После завтрака я навещаю Миреллу, затем меня ожидают беседы с учителями и наставниками для моей дочери. Между делом я уточняю у Шеритты, кто был старшей дамой в свите фрайнэ Верены, и узнаю, что ею была – вот диво дивное! – Мадалин. Третья супруга императора производила впечатление фрайнэ достойной, благовоспитанной и добродетельной, лишённой капризов и безрассудной храбрости Кассианы. Девушка исполняла свой долг как умела и как её учили, мужу не прекословила, наперекор старшим не поступала. Возвышение Верены подняло на прежде недостижимую высоту и весь её род из далёкой южной Эсконии, до того столь же незначительный, незаметный, подобно роду Бенни. Ныне трудно уже судить, было ли милостью Благодатных, что среди немногочисленных родственников Верены не нашлось никого в должной мере влиятельного, честолюбивого, чтобы взять под свою опеку юную неопытную девушку, впервые оказавшуюся при дворе, и через неё проложить себе путь к власти. Род Верены как взлетел в одночасье, так и пал стремительно с внезапной смертью своей дочери, пробывшей супругой государя всего пять месяцев. Говорили, что Верена боялась того, что случилось с её предшественницами, боялась, что и её ждёт та же участь, что не напрасно третью четвёрку дев жребия прозвали сужеными смерти. Бледная, скованная по рукам и ногам страхами, не жена императора, а девушка-тень, день-деньской прячущаяся ото всех в дальней части своих покоев.
Шеритта пересказывает мне то, что узнала от мужа и тех, кто был тому свидетелем, и я пытаюсь рассчитать, в чём была выгода Элиасов, что они могли получить с её смертью. А может, я заблуждаюсь и на самом деле никто из них не повинен в гибели Верены.
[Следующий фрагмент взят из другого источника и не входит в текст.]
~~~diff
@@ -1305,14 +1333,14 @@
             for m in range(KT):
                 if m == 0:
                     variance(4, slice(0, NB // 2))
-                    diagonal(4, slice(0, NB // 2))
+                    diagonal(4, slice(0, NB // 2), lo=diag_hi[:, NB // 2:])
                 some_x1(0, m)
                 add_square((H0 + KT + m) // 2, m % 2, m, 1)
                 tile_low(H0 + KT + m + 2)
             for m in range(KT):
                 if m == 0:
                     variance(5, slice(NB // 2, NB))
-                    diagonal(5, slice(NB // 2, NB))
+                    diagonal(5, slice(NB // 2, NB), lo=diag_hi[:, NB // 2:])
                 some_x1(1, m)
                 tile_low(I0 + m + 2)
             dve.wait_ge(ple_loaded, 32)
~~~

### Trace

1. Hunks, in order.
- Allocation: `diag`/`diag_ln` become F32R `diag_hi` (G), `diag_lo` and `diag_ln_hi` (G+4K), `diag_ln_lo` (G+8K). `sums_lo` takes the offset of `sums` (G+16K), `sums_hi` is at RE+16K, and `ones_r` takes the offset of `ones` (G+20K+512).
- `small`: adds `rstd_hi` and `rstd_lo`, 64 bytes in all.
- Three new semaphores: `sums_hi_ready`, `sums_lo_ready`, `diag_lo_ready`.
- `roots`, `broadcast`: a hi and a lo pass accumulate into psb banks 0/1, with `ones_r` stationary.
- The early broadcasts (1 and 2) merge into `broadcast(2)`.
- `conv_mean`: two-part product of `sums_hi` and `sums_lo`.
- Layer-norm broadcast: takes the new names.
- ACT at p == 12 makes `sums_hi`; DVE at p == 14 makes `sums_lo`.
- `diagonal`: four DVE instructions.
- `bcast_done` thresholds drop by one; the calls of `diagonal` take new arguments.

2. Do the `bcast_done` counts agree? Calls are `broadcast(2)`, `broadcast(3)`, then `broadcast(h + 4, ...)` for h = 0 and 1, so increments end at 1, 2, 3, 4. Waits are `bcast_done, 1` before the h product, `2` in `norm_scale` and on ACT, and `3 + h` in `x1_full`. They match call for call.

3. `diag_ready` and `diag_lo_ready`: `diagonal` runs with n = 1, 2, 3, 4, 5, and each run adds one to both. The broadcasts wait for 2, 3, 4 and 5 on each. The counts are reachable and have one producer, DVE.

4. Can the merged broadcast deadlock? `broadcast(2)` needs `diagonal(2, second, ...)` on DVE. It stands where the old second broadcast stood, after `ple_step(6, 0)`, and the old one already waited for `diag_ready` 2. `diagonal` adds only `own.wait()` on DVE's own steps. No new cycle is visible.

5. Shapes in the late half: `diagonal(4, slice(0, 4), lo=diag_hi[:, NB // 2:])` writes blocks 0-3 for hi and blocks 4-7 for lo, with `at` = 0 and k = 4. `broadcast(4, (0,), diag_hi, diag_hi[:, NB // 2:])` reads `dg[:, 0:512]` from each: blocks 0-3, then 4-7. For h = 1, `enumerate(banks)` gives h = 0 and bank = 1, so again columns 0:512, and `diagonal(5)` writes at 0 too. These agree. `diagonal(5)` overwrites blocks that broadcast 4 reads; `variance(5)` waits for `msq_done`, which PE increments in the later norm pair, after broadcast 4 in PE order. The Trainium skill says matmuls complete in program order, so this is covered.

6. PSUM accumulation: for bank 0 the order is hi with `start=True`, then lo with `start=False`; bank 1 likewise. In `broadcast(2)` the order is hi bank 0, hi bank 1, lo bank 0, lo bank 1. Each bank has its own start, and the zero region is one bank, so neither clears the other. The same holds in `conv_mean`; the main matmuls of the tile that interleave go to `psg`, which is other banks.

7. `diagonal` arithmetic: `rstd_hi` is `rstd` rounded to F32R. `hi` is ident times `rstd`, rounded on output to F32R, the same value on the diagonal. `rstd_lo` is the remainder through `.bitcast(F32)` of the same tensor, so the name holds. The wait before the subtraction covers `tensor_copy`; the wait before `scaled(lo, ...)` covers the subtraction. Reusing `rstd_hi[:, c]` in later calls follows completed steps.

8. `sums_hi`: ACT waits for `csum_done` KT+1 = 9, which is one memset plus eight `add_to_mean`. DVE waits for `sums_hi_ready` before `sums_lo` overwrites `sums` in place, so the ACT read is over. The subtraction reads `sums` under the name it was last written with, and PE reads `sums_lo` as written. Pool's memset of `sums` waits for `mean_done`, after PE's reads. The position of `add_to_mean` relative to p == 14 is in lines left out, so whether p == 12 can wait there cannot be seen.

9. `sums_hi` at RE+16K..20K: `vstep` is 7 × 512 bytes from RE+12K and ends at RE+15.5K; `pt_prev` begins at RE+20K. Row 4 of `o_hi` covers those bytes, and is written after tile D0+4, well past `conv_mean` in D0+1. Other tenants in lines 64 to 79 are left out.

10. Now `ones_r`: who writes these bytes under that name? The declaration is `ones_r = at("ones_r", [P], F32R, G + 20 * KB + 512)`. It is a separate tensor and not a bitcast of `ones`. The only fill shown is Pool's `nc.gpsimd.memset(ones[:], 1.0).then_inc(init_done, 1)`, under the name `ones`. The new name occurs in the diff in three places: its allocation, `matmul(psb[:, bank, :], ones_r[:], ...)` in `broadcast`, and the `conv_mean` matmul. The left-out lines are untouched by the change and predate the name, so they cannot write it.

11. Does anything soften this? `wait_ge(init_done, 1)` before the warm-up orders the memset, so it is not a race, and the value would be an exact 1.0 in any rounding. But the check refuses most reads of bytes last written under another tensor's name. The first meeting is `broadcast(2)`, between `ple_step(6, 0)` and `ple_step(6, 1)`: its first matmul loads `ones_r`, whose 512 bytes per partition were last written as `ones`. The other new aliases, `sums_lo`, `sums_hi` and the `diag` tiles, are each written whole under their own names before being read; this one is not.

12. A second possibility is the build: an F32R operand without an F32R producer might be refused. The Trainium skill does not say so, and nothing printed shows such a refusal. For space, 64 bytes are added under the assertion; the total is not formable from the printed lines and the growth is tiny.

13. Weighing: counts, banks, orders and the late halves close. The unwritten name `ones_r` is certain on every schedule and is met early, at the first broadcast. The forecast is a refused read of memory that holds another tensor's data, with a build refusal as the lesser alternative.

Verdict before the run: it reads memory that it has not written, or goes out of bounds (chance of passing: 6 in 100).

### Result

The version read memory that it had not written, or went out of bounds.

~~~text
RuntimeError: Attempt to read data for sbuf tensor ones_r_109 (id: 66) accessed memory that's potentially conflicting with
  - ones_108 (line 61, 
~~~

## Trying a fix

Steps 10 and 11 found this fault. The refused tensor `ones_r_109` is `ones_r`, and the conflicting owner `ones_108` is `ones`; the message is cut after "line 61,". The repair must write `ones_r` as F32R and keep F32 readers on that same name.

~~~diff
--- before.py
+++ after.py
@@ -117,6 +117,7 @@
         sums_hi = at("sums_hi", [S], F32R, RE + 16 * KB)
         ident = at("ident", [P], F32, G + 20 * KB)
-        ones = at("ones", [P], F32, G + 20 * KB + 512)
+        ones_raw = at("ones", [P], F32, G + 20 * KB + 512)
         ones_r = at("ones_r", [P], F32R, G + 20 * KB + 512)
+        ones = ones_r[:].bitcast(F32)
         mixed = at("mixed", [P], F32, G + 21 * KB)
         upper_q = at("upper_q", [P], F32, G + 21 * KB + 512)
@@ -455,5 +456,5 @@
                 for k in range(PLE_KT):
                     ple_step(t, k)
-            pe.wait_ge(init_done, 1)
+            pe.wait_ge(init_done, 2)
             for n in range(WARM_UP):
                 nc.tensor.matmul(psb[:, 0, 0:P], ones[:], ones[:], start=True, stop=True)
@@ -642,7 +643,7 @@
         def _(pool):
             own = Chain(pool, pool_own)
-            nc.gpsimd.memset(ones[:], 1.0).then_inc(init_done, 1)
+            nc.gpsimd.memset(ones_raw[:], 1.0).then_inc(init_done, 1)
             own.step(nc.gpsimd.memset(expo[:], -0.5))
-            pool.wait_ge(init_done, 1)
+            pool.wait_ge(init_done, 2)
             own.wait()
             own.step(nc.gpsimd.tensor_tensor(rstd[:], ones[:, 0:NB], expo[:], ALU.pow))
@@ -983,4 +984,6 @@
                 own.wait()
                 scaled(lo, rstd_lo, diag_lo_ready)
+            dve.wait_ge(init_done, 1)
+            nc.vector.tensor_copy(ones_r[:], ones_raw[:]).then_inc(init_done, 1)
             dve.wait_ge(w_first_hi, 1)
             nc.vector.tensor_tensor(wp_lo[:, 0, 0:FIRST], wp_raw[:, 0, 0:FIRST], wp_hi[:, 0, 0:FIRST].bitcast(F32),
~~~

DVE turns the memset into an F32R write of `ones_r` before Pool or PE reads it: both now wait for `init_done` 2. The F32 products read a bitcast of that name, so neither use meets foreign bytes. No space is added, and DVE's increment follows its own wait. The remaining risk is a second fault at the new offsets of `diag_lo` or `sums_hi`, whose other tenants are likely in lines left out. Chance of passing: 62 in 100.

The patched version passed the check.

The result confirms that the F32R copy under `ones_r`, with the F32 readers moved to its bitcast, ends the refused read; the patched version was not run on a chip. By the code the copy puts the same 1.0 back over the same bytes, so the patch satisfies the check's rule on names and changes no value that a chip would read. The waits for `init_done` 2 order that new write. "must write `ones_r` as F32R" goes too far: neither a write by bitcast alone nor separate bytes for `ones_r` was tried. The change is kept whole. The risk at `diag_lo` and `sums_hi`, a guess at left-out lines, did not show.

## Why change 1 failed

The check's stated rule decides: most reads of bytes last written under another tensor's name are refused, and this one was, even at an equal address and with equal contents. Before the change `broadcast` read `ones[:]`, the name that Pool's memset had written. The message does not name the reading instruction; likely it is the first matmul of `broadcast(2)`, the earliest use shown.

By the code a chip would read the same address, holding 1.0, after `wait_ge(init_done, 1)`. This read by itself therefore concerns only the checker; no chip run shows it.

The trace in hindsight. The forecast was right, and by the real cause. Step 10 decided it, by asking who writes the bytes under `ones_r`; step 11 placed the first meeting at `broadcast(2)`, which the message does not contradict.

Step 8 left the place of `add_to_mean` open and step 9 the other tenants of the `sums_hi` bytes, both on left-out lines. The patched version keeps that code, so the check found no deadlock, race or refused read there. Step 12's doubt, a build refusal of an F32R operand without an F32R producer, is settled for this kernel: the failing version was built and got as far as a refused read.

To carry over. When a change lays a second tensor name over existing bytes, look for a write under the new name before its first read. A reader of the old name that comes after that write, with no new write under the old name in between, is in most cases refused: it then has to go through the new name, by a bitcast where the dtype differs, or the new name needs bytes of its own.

Просто мне нужен виновник, конкретный злоумышленник, не призрак из моих предположений, не пустое имя из списка недругов, а Элиасы кажутся наиболее очевидными претендентами на эту роль.
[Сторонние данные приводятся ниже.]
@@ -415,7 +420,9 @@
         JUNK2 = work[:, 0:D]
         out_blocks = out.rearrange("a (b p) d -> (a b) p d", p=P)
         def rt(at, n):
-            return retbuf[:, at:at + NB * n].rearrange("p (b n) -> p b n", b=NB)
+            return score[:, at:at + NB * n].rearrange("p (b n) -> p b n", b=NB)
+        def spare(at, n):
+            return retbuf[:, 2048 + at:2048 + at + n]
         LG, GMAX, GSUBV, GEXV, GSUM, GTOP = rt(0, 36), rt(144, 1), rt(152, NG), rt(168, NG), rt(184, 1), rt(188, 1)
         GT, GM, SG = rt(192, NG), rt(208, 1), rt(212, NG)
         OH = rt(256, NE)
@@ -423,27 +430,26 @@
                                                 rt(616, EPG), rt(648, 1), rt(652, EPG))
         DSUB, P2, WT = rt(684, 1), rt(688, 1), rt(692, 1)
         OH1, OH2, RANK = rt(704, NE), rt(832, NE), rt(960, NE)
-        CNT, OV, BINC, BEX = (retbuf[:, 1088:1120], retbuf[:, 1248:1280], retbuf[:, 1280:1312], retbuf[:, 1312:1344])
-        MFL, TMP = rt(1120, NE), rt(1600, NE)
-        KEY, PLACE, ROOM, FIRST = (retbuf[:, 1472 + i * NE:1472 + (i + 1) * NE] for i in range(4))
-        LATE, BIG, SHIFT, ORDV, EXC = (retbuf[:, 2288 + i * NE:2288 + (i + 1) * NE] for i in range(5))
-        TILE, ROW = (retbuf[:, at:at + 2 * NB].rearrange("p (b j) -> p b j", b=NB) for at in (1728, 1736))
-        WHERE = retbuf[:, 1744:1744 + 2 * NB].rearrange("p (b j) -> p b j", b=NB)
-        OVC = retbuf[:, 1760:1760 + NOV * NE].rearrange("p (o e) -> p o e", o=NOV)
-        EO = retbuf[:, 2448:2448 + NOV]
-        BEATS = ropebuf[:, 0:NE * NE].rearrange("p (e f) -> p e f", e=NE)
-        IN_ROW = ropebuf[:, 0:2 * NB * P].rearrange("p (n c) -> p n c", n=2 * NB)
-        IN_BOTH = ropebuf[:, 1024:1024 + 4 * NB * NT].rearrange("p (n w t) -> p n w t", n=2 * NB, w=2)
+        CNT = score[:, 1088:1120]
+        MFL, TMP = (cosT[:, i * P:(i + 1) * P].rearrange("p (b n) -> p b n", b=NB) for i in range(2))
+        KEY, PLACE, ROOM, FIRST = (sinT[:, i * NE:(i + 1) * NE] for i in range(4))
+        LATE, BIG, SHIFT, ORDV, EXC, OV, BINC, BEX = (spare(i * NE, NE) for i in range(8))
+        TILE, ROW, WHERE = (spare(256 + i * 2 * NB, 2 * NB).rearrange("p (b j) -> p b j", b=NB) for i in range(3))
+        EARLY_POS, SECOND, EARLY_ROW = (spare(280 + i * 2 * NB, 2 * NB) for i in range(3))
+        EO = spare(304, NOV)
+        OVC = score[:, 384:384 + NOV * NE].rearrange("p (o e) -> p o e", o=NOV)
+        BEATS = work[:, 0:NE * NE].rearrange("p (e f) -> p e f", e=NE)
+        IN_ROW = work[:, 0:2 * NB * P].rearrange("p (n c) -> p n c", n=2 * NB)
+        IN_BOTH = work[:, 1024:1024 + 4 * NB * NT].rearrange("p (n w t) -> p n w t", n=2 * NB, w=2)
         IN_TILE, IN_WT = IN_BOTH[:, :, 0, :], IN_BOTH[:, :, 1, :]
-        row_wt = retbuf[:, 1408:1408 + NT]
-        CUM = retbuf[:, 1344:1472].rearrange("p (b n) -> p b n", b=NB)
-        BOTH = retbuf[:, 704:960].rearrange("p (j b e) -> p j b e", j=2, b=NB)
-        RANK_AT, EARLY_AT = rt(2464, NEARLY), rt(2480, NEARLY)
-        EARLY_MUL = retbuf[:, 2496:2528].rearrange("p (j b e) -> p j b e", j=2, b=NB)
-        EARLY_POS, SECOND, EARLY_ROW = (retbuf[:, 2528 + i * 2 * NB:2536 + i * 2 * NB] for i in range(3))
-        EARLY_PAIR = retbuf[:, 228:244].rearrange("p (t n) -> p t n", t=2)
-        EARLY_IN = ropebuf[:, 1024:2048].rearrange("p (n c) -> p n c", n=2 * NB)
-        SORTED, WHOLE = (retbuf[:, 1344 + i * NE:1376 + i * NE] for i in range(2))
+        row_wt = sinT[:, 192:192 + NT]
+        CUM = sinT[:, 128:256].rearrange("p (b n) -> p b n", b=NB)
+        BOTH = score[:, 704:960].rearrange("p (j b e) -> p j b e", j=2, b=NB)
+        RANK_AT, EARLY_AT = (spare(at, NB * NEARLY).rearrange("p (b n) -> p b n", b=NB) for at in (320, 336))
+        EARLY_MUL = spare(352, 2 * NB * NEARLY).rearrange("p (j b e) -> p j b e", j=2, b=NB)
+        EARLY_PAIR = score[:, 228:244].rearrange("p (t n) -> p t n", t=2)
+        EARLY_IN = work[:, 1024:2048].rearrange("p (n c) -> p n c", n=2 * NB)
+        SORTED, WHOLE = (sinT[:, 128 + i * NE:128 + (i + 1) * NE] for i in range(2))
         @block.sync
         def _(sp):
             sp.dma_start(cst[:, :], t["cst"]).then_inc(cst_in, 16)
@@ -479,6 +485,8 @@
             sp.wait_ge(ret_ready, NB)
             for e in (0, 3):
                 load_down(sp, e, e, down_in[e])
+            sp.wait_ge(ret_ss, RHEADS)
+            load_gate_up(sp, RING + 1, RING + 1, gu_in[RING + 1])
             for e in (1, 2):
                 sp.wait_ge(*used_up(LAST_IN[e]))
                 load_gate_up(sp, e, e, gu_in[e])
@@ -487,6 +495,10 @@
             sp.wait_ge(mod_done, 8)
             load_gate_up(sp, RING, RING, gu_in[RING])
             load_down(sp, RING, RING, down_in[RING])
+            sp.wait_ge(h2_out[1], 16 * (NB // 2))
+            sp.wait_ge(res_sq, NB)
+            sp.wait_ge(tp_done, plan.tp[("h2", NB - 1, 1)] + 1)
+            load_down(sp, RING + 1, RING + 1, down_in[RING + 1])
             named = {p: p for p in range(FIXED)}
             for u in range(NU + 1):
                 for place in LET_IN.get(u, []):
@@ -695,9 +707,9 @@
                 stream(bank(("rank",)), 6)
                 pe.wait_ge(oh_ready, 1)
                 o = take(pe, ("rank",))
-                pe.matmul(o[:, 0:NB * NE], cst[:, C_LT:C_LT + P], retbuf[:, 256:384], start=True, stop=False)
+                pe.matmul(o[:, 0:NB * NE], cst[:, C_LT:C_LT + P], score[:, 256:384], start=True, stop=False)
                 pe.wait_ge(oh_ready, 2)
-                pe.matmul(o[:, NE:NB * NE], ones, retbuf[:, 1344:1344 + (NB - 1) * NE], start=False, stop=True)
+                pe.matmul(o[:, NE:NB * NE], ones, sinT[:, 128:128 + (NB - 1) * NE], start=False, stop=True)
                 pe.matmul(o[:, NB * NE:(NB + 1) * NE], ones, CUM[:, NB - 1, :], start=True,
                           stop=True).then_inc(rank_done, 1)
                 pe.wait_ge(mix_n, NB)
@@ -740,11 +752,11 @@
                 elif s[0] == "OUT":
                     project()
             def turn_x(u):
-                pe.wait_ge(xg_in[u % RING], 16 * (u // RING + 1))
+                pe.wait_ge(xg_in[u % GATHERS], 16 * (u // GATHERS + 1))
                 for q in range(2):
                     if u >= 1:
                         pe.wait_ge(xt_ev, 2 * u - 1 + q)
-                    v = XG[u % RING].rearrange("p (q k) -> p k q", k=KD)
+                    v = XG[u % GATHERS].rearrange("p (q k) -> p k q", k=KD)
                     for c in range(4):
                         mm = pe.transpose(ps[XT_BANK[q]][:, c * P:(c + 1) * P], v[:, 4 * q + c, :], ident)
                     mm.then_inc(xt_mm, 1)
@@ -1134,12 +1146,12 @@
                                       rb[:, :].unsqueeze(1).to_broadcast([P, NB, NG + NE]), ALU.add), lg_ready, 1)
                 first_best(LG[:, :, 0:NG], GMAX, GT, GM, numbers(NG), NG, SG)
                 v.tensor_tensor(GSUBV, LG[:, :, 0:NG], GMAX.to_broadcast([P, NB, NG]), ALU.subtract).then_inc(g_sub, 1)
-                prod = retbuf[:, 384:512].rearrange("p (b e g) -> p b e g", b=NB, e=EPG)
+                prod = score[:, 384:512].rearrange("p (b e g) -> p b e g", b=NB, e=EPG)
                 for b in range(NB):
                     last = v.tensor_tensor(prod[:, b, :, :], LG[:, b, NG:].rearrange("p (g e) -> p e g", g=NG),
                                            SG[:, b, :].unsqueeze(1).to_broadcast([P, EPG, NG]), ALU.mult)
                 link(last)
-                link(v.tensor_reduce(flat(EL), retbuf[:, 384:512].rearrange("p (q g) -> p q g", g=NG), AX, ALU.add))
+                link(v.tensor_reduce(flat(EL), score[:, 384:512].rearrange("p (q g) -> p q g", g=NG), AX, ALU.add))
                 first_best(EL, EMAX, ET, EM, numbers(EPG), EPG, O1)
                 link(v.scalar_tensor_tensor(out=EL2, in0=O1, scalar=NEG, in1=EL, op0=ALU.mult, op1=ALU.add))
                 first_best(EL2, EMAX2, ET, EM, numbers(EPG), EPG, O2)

Моя свита продолжает разрастаться, точно дерево после обрезки. В покоях появляется высокая темноволосая девушка, которую Шеритта представляет как фрайнэ Лаверну Дэлиас, мою новую даму. При виде фрайнэ Лаверны, почтительно присевшей предо мною в глубоком реверансе, Брендетта корчит гримасу, наполовину брезгливую, наполовину высокомерную. Дочь господина Витании даже не пытается скрыть своего ревнивого отношения к суженой фрайна, нечаянно завладевшего юным девичьим сердцем. Я приветствую фрайнэ Лаверну, отмечаю с удовлетворением, что во взоре её ясных синих глаз нет дерзкого вызова, ледяной надменности, насмешливого презрения, свойственных Брендетте. Раз уж я не могу обойтись без свиты, то, по крайней мере, хотелось бы, чтобы фрайнэ, её составляющие, вели себя надлежащим образом, не подчёркивая беспрестанно, какого они мнения о своей госпоже. Думать обо мне они могут что угодно, но правила хорошего тона и придворного этикета требуют, чтобы каждая из них на людях являла собою образец преданности и почтения по отношению к супруге государя. Ни к чему напоминать мне, кто я и откуда, я и сама о том не забываю.